With which recipe did you create the attached excel? Don't fit with any of the recipes in the first message
recipe_num_only
I don't get that result with recipe_num_only. The first message recipe is:
recipe_num_only <- recipe_pca %>%
step_rm(-value, -all_numeric_predictors())
In the last step you are keeping a "value" column...you don't have any value column in the attached information....so I'm missing something here
@spsanderson @mdancho84
Definitely we need to take a look at this because something is going on. Apparently it should work (and in fact, if you launch it in sequential it works correctly) but the parallel functionality for some reason is not working correctly I think. We need to check this.
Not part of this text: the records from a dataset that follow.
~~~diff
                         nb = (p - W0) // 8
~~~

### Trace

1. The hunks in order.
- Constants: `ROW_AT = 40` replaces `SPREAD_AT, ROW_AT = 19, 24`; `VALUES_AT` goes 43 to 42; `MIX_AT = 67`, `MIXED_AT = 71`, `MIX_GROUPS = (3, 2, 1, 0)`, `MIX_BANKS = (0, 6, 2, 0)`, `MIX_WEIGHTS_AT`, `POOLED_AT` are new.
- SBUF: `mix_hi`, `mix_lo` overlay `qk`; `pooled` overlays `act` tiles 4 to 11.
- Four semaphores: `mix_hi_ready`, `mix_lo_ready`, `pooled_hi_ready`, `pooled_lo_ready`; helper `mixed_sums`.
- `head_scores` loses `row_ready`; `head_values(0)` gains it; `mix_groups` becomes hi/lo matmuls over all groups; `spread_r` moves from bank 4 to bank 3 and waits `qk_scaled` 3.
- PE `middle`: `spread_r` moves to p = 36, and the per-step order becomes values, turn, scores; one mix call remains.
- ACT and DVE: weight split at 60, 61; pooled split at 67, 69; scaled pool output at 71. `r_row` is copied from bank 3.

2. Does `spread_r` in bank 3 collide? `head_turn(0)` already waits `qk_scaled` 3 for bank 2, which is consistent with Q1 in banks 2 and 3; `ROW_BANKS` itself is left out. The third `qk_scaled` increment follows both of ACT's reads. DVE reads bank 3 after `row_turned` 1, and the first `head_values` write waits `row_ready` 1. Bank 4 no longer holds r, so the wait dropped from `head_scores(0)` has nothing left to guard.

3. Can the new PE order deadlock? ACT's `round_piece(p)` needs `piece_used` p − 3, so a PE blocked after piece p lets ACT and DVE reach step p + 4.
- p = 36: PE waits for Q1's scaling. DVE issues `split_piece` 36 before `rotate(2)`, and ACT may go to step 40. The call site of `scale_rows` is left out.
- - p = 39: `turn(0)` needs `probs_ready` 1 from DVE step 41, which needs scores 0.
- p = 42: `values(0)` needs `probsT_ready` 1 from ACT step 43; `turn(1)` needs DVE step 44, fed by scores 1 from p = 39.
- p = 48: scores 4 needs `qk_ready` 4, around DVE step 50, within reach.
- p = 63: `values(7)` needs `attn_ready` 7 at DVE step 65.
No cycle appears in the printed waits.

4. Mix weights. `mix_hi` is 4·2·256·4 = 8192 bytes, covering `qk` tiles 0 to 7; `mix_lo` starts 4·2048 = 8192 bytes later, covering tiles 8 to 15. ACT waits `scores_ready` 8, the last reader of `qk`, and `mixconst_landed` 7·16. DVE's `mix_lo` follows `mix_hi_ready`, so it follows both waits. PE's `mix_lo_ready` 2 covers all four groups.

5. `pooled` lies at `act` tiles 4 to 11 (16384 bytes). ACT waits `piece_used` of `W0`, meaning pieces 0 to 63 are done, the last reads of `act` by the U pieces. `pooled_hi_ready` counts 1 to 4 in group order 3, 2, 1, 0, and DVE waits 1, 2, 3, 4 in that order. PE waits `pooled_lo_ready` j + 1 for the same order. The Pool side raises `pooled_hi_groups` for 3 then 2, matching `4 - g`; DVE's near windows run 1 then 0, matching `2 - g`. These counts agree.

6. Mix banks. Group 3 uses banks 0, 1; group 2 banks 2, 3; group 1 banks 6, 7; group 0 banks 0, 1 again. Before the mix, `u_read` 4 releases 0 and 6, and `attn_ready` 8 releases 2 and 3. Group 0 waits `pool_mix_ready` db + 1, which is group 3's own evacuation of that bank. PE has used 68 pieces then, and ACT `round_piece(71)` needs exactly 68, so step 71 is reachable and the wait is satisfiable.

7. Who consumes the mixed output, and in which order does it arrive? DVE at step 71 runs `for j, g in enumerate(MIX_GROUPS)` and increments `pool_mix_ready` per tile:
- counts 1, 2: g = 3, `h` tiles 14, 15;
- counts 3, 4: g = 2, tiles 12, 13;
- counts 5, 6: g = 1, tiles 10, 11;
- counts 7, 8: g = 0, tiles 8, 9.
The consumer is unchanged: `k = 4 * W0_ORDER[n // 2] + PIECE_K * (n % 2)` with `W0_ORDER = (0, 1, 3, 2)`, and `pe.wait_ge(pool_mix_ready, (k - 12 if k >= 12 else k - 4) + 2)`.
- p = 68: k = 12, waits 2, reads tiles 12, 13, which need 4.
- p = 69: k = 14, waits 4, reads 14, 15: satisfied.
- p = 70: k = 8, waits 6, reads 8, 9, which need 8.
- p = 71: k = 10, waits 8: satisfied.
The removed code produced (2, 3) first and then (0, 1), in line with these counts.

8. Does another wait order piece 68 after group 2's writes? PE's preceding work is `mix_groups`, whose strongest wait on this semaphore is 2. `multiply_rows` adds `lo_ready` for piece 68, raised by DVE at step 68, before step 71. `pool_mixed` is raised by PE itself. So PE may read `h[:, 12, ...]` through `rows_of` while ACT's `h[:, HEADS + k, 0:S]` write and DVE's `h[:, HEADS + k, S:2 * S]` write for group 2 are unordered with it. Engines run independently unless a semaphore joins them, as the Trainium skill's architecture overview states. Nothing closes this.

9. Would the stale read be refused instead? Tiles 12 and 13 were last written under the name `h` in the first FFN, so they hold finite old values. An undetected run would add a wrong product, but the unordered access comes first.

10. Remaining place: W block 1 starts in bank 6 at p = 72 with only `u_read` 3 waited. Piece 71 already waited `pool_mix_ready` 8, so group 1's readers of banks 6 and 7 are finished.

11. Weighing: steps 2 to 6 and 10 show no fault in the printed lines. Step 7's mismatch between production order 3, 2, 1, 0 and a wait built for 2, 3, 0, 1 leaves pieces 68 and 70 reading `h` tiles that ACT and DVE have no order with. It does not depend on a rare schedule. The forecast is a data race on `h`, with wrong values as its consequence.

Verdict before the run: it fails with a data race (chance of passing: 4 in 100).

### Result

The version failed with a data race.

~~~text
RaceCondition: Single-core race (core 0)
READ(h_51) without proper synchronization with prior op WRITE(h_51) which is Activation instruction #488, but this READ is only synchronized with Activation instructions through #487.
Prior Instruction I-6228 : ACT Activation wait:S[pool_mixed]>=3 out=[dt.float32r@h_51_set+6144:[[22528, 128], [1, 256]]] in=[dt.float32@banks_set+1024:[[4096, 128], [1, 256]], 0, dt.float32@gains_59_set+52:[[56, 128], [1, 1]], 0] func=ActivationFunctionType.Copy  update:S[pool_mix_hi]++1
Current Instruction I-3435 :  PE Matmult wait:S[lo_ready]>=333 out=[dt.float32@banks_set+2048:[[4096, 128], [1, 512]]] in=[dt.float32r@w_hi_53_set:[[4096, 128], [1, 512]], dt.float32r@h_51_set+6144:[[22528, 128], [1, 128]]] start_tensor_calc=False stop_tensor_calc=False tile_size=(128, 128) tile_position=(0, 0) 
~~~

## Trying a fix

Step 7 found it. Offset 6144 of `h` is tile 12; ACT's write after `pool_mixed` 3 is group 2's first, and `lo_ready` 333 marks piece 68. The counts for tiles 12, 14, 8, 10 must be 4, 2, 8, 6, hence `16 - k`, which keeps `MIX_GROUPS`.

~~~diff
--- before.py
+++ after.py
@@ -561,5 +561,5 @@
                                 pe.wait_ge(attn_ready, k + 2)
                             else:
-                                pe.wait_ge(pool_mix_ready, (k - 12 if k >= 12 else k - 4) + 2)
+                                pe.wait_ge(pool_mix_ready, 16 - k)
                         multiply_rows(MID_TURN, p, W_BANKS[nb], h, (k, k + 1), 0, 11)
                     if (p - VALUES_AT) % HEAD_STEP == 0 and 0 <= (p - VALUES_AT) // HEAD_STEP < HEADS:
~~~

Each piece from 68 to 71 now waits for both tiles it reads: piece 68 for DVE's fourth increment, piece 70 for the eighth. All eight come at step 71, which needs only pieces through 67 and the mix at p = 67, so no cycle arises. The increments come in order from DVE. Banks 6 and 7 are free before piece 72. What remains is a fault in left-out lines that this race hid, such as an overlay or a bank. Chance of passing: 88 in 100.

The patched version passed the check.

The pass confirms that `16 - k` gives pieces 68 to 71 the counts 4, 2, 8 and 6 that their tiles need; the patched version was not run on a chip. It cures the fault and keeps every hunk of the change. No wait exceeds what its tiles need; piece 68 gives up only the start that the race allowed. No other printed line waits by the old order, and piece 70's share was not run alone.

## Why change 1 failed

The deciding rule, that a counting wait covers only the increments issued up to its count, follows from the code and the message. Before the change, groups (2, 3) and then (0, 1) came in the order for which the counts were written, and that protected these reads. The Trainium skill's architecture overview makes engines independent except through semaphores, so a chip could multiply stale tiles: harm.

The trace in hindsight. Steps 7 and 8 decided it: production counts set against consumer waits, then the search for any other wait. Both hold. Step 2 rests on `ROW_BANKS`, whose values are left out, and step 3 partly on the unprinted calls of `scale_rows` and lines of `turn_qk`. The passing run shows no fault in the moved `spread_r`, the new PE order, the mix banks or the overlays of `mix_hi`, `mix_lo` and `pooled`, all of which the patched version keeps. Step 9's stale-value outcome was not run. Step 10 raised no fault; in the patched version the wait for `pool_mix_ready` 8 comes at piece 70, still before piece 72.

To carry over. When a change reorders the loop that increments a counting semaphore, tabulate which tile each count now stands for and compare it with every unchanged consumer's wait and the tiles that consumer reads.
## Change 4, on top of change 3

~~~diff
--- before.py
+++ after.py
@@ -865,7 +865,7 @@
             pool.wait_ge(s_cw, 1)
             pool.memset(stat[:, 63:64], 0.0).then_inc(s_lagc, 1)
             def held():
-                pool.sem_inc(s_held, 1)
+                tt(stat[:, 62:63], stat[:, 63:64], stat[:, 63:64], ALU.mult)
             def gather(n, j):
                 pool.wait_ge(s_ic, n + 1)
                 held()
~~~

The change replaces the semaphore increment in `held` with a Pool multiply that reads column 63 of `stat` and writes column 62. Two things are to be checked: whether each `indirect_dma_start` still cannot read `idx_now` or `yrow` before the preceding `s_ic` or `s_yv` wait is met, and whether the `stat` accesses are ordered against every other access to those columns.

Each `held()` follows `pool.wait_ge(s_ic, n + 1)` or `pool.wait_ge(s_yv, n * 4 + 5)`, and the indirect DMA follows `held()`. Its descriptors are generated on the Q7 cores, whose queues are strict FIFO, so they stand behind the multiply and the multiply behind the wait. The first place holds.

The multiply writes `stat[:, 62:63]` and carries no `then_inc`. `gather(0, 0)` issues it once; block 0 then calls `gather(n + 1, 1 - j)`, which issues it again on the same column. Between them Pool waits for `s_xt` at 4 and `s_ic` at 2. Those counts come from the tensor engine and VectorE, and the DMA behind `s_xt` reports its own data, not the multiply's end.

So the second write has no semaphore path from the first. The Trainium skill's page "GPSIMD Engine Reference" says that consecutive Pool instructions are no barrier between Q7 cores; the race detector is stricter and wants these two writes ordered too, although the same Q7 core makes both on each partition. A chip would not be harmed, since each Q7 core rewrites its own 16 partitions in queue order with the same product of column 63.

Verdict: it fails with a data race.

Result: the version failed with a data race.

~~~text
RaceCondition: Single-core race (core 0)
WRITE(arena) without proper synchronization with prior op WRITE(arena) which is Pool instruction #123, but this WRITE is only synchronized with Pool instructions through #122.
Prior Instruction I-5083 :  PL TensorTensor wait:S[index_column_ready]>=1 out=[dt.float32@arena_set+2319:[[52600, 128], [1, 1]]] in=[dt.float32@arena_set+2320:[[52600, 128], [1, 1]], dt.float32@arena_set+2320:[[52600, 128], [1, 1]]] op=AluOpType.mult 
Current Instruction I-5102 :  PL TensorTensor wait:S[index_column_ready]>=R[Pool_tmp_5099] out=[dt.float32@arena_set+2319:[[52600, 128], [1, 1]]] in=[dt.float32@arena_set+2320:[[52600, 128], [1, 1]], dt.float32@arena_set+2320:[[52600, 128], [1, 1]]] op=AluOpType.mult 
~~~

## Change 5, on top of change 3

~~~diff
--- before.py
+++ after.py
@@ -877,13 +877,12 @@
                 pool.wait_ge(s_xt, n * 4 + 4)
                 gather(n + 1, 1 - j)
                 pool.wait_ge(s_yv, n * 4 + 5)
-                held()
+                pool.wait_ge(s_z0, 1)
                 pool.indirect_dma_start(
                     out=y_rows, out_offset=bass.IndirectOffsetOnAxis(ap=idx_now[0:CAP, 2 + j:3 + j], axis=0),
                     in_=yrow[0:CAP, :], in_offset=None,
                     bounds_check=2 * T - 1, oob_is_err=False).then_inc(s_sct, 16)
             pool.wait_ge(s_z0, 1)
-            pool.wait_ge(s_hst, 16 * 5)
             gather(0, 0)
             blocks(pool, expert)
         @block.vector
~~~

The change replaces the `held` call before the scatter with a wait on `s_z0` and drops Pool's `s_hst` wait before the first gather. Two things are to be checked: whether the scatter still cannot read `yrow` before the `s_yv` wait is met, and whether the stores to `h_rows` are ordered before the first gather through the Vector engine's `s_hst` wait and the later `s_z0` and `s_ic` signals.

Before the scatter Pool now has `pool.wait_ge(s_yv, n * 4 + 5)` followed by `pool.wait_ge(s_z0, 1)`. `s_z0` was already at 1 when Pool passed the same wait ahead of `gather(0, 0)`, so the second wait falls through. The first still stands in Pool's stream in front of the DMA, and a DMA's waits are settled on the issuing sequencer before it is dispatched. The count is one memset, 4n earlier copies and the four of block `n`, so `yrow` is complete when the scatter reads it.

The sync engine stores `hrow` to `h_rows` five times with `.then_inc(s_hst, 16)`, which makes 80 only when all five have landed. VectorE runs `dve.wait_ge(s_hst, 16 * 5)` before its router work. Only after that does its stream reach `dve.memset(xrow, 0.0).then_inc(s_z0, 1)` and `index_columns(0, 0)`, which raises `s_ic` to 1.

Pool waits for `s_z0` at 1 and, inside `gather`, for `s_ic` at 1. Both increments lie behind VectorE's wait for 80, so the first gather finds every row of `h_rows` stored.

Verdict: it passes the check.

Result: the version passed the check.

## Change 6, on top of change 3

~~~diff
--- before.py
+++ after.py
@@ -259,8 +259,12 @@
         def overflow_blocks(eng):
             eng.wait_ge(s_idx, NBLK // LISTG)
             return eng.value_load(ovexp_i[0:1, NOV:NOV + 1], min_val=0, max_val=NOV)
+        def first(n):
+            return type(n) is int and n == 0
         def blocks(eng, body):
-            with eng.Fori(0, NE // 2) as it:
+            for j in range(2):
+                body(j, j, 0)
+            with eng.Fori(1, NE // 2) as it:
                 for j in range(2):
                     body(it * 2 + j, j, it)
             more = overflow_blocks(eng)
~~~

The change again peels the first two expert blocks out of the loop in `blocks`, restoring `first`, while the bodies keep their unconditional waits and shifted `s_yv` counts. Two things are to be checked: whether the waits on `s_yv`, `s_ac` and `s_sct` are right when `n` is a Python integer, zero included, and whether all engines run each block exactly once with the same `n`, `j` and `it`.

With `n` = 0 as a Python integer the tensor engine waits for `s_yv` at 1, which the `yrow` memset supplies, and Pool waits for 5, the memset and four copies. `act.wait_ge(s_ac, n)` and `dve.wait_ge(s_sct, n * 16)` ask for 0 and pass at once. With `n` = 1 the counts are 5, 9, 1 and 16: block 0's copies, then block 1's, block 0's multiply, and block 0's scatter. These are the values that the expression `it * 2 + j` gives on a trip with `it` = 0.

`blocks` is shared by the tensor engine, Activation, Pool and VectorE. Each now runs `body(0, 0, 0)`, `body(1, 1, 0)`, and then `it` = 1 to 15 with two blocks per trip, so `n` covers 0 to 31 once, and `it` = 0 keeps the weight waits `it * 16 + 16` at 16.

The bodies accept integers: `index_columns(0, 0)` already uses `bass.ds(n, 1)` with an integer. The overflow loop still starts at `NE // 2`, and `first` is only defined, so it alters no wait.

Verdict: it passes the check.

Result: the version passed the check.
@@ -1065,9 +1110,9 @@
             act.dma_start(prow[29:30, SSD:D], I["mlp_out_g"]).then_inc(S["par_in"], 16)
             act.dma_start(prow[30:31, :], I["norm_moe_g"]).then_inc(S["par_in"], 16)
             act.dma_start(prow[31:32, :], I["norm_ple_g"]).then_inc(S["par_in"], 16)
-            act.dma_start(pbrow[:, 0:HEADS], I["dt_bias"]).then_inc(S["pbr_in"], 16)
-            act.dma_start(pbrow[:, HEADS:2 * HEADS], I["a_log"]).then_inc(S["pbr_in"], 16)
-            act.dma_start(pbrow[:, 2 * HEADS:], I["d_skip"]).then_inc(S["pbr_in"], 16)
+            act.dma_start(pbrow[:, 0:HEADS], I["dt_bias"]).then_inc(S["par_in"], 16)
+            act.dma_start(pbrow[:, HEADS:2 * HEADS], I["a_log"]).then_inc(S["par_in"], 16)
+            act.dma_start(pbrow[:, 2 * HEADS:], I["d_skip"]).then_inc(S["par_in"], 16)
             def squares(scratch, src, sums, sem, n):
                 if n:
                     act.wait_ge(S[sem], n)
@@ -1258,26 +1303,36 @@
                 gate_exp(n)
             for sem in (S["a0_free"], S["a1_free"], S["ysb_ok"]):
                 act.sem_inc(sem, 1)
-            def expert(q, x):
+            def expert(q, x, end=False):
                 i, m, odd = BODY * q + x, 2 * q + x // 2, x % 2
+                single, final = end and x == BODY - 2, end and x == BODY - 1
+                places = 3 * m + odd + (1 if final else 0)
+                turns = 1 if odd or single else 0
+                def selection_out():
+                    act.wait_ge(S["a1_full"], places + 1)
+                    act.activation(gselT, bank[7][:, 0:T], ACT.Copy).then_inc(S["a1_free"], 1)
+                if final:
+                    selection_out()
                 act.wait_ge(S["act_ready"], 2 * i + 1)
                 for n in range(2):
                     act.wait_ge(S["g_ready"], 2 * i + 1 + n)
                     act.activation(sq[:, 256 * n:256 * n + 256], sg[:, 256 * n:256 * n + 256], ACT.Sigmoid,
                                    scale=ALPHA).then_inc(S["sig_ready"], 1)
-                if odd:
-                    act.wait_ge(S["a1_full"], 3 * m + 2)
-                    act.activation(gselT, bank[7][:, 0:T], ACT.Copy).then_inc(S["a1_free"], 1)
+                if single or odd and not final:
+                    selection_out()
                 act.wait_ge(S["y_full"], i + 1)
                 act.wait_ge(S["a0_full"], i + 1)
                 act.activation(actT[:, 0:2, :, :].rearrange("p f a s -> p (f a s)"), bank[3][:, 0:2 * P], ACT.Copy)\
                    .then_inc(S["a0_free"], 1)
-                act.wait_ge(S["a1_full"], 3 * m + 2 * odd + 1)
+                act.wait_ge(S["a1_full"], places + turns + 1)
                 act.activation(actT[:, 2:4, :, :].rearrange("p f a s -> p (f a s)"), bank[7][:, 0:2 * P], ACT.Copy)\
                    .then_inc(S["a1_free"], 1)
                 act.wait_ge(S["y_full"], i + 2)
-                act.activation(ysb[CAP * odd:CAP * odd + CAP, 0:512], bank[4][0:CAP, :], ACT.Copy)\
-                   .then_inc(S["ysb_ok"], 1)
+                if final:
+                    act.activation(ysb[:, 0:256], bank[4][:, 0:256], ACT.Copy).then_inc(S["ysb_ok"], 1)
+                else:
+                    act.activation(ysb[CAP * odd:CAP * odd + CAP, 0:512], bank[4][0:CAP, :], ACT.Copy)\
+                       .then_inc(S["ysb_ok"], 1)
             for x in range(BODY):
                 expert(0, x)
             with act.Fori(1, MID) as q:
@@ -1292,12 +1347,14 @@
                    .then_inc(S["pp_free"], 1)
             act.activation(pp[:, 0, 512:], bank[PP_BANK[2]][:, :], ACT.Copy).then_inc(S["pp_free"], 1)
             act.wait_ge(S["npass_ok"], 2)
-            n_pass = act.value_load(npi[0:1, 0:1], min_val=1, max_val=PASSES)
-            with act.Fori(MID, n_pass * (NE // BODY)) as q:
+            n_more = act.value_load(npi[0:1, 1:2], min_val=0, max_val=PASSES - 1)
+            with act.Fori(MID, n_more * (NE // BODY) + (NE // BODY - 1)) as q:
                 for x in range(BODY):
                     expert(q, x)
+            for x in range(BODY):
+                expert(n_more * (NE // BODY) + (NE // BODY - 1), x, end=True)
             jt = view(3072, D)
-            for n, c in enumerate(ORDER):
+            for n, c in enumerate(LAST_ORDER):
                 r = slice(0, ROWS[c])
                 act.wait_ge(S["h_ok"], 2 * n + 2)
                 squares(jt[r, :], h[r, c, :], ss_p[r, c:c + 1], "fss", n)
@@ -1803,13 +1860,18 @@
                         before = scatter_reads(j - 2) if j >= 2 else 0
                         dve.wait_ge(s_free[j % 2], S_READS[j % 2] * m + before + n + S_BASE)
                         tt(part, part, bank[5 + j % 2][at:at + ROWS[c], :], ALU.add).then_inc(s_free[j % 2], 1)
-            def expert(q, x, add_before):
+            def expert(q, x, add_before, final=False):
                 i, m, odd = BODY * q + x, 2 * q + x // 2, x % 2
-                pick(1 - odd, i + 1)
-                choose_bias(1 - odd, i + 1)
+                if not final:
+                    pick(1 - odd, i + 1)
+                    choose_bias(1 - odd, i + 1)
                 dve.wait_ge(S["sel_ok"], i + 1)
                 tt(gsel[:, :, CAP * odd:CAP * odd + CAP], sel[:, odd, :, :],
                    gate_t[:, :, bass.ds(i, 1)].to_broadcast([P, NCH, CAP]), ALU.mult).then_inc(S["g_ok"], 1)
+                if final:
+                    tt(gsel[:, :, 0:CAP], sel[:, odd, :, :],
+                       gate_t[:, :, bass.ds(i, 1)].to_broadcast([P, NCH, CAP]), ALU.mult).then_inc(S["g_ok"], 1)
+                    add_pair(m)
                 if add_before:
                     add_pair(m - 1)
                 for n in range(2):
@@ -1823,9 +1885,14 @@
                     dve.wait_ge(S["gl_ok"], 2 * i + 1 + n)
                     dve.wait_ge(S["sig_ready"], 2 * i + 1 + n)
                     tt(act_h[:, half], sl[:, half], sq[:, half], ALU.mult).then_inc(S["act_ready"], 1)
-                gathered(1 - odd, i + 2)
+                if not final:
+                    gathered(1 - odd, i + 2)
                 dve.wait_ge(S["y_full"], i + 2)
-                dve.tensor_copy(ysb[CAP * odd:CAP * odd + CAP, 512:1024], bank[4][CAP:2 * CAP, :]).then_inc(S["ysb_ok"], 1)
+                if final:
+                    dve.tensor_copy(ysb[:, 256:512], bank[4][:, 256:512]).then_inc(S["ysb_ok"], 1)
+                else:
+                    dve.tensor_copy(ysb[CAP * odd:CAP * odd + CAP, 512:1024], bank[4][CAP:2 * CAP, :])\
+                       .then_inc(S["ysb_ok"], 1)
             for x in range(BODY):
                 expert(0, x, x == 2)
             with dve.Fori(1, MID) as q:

For the moment, you can use allow_par = FALSE to make it work
@AlbertoAlmuinha thanks I will try it right now and let you know
That did it.
@spsanderson ok, I found the problem...Right now you can't define the model based on other variables (splits in this case):
model_spec_boost <- boost_tree(
mode = "regression",
mtry = round(sqrt(ncol(training(splits)) - 1), 0),
trees = round(sqrt(nrow(training(splits)) - 1), 0),
min_n = round(sqrt(ncol(training(splits)) - 1), 0),
tree_depth = round(sqrt(ncol(training(splits)) - 1), 0),
learn_rate = 0.3,
loss_reduction = 0.01
) %>%
set_engine("xgboost")
What happens is that these variables are not sent to the nodes where the computation is performed and therefore when the calculation is going to be performed it fails because it does not find them. If you change the variables by a number you will see that everything works correctly:
model_spec_boost <- boost_tree(
mode = "regression",
mtry = 1,
trees = 8,
min_n = 1,
tree_depth = 1,
learn_rate = 0.3,
loss_reduction = 0.01
) %>%
set_engine("xgboost")
Maybe we can find a solution to improve this situation,
Regards
Ahhhhhhhh ok, I don't think a solution to this is necessary, I think it would be better if those settings were made outside of the spec process.
What do you think about this @mdancho84 ?? We could include an "export" argument to modeltime_fit_workflowsets() which would be a object (or a named list if multiples objects are required) and export to the nodes this "export" object. The implementation would be quite easy.
Or do you prefer to leave things as they are?
It's a unique case but we can add an exports arg inside of the control objects. That might help.